During Shelli”s recent visit, though we accomplished what I now realize is a crazy amount of stuff, we also had one mishap. The fridge died. I mean died for real: when my husband entered the kitchen for breakfast he found berry juice dripping from the freezer onto the floor.
On the plus side, the replacement fridge is a few inches deeper…
…and instead of stick-out handles it has these nifty pulls:
Our poor previous fridge had been declining slowly, we realize now, but until it finally went kaput we mistook the warning signs as evidence of something we were doing. See, I started messing with the temperature settings after twice breaking raw eggs for a recipe only to discover that their whites were frozen. Frozen?! In my book that indicates that the fridge is set too cold. Maybe others would recognize it as a symptom of an ailing appliance, but I didn’t pick up that clue right away.
Anyway (sparing you details of my early-morning run to the gas station to pay in change for a bag of ice that just might preserve the food until maintenance staff arrived for work) I’ll just say that as my rudely-awakened and ever-loving friend helped me move perishables to the shady balcony…
…she noticed that we have capers and asked what I do with them. So, Shelli, this one’s for you.
What I do with them is make Spicy Tomato Sauce to put over pasta, a dish I call simply Spicy Spaghetti. The sauce recipe comes from Giada de Laurentiis, whose show I could watch for hours. I swear, that woman never sweats or has a hair out of place, except in the adorably-rumpled way that works for some women (but not me). And she makes casually sophisticated food like it ain’t no thang, then serves it happily to other abnormally lovely humans. It’s like Disney magic for grown-ups. I’m going to be a bit lazy and just link you to her version of the tomato sauce recipe, but I’ll describe the basics here.
Here’s what Phase One looks like:
That’s half a large onion and three fresh cloves of garlic sauteed in olive oil. Then I threw in a tablespoon of rinsed & drained capers and a shake-shake-shake-shake-shake of red pepper flakes, because I really like it spi-say.

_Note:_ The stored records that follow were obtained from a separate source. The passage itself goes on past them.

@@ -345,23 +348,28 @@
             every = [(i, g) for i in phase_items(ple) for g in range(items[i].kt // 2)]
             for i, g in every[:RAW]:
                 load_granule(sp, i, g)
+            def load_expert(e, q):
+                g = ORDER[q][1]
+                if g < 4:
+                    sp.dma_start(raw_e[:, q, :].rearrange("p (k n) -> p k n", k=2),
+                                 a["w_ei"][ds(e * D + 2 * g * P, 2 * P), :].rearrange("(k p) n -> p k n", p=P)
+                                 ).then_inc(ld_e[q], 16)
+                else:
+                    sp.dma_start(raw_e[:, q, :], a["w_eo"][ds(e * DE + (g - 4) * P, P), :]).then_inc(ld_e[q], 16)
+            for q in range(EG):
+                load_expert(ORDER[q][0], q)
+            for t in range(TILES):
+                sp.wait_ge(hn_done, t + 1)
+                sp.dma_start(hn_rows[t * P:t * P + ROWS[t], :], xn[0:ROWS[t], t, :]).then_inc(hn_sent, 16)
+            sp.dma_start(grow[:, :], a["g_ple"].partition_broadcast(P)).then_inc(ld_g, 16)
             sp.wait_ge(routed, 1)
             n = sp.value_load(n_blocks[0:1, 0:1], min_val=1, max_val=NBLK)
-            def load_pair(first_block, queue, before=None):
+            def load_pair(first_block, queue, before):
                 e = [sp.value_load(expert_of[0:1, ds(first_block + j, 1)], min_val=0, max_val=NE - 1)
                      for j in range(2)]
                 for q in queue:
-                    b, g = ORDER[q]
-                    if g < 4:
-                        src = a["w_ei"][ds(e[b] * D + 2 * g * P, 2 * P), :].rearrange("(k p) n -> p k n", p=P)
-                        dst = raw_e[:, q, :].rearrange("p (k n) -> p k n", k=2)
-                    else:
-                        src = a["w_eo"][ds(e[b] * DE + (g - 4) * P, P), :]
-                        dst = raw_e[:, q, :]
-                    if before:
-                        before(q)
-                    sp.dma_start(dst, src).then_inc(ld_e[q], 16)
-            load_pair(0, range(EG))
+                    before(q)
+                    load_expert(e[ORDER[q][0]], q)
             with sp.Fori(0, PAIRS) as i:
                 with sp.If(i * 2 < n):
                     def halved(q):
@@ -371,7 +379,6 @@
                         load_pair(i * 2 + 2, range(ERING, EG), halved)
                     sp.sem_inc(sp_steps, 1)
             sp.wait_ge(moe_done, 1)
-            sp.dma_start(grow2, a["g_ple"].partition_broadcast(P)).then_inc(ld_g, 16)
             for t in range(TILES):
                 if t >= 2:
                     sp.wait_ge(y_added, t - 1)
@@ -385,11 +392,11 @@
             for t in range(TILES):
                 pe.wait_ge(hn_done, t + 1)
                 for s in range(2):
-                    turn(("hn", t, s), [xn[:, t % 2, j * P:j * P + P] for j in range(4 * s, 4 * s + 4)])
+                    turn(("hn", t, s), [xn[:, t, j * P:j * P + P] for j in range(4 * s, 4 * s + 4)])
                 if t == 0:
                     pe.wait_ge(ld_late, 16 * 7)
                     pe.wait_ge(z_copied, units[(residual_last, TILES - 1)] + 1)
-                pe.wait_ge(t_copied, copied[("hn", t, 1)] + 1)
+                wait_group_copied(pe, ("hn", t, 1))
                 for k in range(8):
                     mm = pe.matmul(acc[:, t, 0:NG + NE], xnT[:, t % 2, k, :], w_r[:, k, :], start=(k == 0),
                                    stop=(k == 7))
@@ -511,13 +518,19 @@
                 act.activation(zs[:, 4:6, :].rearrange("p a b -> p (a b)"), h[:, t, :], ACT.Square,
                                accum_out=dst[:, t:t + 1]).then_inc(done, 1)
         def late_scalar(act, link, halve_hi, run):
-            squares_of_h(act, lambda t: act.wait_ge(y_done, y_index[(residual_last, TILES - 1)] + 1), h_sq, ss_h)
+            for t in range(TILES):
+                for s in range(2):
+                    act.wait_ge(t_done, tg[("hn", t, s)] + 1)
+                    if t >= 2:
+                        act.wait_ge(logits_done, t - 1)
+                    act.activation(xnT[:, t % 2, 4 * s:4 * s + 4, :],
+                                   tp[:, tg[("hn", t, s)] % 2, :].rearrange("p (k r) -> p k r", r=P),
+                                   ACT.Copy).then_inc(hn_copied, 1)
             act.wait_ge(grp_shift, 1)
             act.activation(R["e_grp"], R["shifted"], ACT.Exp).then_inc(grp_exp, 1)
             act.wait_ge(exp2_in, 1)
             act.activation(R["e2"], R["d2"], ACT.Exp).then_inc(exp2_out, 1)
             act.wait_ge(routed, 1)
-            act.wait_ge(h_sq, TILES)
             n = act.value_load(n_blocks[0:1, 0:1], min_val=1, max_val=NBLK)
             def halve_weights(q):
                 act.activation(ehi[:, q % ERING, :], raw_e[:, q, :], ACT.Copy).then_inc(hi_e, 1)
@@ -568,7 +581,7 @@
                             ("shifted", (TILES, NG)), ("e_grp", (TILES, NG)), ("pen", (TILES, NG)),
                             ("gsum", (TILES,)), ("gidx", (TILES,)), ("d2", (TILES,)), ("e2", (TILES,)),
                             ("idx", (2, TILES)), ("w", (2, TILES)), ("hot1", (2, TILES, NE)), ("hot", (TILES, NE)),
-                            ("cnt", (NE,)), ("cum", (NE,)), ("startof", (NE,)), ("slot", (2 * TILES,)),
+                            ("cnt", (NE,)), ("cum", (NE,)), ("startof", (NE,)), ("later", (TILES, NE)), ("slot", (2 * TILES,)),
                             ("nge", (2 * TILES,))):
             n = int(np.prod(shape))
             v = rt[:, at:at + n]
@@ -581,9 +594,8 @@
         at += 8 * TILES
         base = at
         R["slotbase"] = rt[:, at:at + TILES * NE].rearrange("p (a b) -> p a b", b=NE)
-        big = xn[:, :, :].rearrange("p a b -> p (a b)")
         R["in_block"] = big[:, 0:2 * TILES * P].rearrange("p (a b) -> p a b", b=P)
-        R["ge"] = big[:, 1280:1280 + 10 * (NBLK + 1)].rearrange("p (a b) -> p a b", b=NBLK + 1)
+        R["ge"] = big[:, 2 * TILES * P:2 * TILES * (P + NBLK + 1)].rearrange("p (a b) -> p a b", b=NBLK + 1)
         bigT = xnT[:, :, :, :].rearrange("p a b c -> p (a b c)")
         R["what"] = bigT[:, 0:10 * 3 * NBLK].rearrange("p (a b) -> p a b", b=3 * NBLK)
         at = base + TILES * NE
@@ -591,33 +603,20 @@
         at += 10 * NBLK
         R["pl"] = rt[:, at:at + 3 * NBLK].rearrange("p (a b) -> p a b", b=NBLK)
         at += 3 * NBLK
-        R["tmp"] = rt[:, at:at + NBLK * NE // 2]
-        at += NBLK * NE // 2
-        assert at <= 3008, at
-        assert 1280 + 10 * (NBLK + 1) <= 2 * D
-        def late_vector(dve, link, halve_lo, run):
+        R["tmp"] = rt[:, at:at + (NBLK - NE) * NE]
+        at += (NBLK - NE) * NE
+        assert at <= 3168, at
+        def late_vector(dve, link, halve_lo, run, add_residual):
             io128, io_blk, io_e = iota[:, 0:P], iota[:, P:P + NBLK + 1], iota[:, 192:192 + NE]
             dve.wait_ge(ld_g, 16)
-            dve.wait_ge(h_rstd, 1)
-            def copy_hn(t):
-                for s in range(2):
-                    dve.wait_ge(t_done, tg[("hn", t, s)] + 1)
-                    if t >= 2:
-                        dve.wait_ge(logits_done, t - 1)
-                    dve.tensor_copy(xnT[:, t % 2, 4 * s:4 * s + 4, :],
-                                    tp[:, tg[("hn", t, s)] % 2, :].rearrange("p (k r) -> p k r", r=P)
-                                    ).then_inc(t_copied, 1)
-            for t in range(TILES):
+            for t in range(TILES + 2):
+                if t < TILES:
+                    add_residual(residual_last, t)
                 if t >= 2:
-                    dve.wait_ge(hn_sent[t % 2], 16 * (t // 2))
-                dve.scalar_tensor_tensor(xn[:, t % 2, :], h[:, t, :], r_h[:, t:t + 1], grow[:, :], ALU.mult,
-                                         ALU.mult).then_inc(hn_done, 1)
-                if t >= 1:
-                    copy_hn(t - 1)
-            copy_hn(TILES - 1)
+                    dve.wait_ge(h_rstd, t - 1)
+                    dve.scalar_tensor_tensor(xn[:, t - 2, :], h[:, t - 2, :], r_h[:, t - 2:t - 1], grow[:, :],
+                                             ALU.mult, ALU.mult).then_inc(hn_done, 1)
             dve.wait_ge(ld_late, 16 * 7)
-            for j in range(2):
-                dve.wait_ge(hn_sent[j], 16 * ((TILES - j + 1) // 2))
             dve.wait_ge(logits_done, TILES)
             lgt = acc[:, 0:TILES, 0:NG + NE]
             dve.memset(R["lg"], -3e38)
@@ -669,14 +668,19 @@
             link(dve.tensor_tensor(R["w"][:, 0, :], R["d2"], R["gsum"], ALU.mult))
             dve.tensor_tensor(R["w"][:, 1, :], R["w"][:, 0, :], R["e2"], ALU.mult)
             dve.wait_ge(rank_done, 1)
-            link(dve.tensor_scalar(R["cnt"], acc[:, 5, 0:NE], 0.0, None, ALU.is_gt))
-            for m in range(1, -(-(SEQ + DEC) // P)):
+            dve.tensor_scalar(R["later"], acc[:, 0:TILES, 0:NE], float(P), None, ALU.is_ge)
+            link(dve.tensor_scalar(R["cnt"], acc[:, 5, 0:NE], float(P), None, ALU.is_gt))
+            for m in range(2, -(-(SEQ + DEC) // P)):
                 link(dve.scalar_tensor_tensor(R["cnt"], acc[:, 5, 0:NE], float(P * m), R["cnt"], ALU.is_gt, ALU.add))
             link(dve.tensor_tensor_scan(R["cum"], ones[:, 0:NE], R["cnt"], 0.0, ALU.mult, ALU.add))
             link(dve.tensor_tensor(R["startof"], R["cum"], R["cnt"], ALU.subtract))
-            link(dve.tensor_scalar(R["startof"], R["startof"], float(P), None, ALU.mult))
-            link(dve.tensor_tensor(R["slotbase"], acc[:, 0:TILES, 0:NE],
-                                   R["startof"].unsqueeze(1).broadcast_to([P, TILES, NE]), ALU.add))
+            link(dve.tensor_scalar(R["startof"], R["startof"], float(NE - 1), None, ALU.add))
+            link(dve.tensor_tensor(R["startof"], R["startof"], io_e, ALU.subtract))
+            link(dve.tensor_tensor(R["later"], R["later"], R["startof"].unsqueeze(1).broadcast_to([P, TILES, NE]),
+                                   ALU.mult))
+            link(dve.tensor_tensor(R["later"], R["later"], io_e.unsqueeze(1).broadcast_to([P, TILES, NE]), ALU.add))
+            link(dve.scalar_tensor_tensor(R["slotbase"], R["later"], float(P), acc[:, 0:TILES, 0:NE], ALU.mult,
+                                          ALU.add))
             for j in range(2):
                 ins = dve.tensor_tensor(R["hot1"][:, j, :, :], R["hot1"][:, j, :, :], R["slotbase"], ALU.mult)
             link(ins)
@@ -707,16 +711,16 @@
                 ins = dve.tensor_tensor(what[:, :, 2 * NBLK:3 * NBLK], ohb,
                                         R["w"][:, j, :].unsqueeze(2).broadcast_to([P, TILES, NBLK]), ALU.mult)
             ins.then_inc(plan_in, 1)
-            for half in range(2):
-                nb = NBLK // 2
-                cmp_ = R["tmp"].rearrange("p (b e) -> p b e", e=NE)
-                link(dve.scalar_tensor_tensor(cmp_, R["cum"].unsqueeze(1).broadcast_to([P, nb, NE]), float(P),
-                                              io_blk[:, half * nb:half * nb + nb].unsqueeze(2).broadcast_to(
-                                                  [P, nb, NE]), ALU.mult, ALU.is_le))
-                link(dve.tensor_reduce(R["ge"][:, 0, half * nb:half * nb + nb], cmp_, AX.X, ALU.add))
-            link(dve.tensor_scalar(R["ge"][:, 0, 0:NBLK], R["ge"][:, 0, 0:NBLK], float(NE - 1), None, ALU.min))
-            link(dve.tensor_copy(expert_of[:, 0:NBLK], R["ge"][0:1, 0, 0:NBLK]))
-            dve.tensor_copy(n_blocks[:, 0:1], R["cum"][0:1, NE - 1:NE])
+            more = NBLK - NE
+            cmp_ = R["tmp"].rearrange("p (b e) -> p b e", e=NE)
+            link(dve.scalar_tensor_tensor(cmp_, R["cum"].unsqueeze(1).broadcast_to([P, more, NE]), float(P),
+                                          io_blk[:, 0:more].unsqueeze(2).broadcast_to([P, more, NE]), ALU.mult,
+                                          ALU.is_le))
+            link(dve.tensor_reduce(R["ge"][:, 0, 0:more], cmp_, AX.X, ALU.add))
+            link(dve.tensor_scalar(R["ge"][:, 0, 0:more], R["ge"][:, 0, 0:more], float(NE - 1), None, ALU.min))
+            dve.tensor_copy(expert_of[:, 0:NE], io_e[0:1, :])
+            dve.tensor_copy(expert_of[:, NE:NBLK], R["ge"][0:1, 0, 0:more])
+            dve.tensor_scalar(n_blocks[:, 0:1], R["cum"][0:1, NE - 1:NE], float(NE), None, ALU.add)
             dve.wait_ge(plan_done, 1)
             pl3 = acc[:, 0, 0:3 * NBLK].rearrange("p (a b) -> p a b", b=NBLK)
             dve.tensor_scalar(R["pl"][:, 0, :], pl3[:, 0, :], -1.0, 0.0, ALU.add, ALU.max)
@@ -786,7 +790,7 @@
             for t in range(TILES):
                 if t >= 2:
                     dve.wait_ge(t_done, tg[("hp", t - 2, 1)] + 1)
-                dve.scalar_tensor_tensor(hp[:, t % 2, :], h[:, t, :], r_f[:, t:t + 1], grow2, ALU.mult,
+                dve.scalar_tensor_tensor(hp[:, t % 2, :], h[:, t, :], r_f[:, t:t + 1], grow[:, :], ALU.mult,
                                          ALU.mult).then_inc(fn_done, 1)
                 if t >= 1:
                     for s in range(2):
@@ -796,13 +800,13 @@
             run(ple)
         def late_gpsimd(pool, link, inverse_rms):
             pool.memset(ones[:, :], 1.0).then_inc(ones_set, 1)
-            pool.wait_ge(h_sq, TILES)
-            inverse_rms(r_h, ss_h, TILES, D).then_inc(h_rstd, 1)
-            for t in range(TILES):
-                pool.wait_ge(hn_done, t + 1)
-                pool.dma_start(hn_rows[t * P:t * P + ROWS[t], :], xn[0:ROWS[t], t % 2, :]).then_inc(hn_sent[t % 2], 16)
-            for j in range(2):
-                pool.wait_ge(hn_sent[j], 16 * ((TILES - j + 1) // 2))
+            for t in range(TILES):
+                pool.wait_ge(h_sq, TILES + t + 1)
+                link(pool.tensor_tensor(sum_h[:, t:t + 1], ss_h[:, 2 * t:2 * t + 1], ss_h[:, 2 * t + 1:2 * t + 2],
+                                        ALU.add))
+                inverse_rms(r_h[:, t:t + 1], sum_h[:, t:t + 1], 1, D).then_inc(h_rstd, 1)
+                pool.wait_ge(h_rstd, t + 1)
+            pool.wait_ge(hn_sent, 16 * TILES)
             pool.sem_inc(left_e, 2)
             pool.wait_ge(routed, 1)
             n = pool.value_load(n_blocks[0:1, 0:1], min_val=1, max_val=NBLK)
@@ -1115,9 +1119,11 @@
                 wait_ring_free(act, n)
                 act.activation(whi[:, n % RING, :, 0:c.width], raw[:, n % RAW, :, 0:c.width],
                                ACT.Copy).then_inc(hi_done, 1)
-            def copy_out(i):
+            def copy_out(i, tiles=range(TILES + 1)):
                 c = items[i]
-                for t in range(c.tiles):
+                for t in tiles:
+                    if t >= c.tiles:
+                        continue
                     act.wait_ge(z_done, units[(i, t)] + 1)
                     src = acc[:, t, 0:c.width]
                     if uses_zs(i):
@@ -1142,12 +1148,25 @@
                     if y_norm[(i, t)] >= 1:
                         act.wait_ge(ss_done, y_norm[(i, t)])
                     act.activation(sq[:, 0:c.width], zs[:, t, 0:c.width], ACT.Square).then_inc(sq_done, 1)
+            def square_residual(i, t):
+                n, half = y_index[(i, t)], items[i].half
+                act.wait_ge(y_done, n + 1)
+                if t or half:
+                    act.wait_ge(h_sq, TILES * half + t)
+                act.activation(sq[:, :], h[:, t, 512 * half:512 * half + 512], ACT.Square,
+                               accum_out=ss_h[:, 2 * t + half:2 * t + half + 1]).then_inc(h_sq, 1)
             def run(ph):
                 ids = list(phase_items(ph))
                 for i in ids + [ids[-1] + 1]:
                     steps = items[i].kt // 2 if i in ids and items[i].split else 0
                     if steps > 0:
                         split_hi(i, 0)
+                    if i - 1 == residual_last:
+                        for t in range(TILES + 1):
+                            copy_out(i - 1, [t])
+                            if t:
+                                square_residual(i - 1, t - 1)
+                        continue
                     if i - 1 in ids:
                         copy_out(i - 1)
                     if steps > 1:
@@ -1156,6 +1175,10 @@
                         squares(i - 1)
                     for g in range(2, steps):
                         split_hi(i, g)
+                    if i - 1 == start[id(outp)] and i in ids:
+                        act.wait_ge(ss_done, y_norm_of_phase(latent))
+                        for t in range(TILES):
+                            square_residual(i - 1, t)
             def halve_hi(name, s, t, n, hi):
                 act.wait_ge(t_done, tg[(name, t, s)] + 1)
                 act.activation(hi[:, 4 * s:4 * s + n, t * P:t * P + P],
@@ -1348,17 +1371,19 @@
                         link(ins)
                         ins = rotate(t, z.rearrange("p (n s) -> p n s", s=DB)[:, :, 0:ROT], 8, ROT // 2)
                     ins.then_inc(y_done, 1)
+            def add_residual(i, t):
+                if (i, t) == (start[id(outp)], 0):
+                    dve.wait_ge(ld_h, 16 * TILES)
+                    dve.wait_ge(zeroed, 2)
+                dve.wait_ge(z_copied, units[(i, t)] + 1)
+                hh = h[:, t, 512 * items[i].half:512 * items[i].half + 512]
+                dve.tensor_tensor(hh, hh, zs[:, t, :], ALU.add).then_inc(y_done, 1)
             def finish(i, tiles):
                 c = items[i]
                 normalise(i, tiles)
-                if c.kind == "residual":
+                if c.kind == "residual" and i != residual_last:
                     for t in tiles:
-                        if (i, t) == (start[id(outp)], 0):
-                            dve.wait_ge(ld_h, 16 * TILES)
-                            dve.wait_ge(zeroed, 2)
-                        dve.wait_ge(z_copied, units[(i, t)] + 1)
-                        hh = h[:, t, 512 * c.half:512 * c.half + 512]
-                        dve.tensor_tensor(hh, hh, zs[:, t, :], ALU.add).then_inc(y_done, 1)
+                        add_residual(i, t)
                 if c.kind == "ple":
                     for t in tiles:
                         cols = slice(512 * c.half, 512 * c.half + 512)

But it wasn’t quite sauce at this point. Cue the tomatoes. (I use a 14.5 ounce can of diced.) This time I mooshed them a bit with a potato masher after dumping them in the skillet. That’s because my hubby doesn’t like tomatoes much. Last time I made this, he requested that I put the tomatoes through the blender first.
I was going to humor him, but I had a fight with the entropy that’s already begun to haunt the closet where I keep my blender. After losing that fight, I resorted to mooshing the tomatoes instead of whirring them. Here’s the sauce once it actually gained its main ingredient–smashed, not pureed:
And though I’ve confessed defeat in the Me-vs-Closet match-up, I would like to note that later I re-entered the Chaotic closet with my Order-and-Reason face on and whipped it into shape.
Now back to the recipe we were discussing…. After the tomatoes entered the equation, I turned down the heat and sort of forgot about the sauce while it got busy simmering. I say sort of forgot because it’s impossible to fully ignore it. It permeates the whole place with a summery-tangy-pungent aroma that screams, “Here I a-am! Taaaaste meee!” I have to wait until most of the liquid evaporates, though, a worthwhile wait; I guarantee you. It’s not spicy soup, after all. (Although it could be. Hm….)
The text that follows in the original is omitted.